This article is an attempt to provide an understanding of how automated testing using virtual machines can be set up, and the benefits of using this as a QA practice. Test engineers often struggle while trying to set up a quick test environment, and perform operations such as starting specific services on a virtual machine. Let’s go step by step to see how this can be done.

Let’s first understand what a test environment/test bed setup is, and why it is so important. In simple words, it includes the location for the application software, supporting data to conduct tests, and the tools required to support testing.

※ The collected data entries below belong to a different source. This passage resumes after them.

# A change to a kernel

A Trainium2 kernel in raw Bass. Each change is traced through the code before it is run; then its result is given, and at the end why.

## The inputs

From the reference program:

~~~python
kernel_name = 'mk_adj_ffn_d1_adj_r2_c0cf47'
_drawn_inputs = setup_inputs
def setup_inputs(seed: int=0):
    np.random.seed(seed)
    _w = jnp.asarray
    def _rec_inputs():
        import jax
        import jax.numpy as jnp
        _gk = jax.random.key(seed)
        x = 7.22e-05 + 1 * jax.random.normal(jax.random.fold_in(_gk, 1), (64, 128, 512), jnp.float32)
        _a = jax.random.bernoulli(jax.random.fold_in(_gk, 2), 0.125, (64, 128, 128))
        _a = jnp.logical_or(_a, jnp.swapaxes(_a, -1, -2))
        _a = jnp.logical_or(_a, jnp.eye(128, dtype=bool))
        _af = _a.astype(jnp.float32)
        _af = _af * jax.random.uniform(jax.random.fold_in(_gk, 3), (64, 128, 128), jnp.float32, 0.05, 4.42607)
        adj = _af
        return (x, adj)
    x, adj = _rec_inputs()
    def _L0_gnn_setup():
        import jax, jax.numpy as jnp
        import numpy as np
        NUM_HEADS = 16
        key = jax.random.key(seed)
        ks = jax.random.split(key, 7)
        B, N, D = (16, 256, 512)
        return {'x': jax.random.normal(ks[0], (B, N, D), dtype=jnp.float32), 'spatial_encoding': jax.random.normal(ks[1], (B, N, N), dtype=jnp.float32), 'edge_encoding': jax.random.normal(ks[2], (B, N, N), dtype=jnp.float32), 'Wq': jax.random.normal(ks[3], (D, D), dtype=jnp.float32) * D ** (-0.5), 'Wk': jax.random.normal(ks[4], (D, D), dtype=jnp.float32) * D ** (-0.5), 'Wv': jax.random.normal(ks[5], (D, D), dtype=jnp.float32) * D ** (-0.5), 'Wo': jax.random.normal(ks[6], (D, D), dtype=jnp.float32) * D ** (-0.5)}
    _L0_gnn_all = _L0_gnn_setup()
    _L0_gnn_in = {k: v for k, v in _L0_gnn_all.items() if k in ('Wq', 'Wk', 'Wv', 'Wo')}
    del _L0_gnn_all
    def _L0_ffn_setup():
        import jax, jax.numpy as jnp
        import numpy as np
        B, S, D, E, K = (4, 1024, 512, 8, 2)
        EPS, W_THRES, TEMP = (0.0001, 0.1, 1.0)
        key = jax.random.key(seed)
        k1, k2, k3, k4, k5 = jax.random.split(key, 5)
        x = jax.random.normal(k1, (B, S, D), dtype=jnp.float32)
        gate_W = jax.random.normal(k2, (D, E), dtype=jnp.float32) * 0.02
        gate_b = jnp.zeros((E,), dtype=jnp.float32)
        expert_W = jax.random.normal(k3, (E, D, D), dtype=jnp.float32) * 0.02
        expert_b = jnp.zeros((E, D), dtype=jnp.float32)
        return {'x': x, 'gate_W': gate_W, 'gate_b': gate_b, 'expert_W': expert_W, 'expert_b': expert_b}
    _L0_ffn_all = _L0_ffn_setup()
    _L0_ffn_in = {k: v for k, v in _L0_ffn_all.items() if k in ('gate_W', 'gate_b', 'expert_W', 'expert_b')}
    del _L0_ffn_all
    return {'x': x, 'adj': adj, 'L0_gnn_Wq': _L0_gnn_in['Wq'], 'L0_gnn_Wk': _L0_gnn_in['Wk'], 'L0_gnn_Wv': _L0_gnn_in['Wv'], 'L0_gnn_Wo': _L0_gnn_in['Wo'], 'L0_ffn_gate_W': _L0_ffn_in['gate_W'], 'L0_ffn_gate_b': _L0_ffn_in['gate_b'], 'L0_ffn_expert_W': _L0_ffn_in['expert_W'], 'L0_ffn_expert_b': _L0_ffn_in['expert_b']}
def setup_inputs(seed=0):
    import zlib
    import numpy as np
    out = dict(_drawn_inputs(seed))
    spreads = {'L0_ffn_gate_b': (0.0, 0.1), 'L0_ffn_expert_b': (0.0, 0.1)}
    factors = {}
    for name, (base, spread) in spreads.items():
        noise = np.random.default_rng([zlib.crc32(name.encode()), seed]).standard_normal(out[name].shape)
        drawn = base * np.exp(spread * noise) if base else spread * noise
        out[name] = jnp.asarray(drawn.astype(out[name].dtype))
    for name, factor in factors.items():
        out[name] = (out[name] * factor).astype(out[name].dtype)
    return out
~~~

As testers, we perform testing on different operating systems, browsers and hardware to certify a software build. Every time there is a new build, the same set of tests are performed in a specific test environment. If we miss anything during testing, it may create problems at a later stage and reduce confidence in releasing the build. For example – a test plan requires testing an application or software on specific hardware. While preparing the test bed, if the tester misses this setting and files a defect, the developer can ignore it since that was not the expected test environment. This ends up in time wasted for both the QA tester and the developer. Automation can help a lot here, since all repetitive steps will be automated and executed every time.

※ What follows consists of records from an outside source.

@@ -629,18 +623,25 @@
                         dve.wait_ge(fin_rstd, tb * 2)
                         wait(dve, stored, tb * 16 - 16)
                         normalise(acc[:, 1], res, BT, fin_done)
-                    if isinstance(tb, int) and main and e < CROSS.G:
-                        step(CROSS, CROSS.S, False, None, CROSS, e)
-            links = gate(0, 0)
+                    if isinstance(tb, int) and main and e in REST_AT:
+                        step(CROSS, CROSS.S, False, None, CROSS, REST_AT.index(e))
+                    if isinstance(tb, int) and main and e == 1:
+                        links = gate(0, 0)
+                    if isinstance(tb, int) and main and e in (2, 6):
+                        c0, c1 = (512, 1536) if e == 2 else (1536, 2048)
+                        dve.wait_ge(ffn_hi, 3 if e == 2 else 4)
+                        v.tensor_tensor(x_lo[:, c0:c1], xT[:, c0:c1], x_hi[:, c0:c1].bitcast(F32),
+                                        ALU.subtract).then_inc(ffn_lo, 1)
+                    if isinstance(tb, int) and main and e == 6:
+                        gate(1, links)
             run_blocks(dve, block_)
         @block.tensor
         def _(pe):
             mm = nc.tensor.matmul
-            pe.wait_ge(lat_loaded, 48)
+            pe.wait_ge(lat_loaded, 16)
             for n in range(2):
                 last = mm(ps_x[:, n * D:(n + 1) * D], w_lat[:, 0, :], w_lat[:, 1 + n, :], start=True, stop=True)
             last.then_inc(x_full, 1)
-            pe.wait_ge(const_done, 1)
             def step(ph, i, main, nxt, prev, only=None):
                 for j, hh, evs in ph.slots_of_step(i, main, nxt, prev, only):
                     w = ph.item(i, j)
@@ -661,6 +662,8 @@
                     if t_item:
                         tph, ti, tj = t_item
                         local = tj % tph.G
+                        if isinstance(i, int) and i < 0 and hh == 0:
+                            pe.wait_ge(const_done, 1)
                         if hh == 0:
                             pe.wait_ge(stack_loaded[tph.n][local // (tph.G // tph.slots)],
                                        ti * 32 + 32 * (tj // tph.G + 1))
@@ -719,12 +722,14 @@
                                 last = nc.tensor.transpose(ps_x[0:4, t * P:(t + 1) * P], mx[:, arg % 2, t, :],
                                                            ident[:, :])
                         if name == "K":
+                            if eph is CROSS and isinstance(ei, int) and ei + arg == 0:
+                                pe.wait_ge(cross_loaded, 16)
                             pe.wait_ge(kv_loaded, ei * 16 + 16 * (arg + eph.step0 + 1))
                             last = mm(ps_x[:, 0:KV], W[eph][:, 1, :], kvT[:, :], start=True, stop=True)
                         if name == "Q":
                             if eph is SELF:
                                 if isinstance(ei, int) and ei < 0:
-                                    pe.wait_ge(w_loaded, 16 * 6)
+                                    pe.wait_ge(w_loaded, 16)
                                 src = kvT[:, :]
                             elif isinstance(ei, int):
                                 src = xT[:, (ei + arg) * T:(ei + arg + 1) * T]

A test bed or test environment is configured as per the need of the application under test. Key aspects of test setup include

  • Hardware and Operating system
  • System and applications
  • Test data
  • Database server
  • Front end running environment
  • Browsers
  • Network

Setting up a test environment is really complex, and the right process needs to be followed. Without going into detail, this broadly includes the following

  • Prepare a test environment checklist( it includes types of hardware, OS and other requirements).
  • Prepare a document that states the challenges that might be faced while setting up the environment.
  • Follow best practices.

Testing automation is simply the process of using software tools to perform testing procedures that were previously done manually. Automation may be applied to some or all of the procedures involved in performing a test. The process of adding automation to any testing environment requires a certain amount of work to be done to implement the tools chosen to perform the automated tasks. While setting up a test environment, we frequently use virtual machines to speed up the test environment setup without any error. We install certain softwares, set browsers, keep the test data on the virtual environment and take snapshots. While running the same test suite again, we simply switch our virtual machine to the starting point, saving a lot of time here. Let’s understand how to easily setup a test environment using the VMware virtual environment. I assume you are familiar with the ESXi server, vSphere client, Snapshot etc.

Approach 1: Using Jenkins CI.

Step 1: Install vSphere Cloud Plugin from the Jenkins plugin installation page.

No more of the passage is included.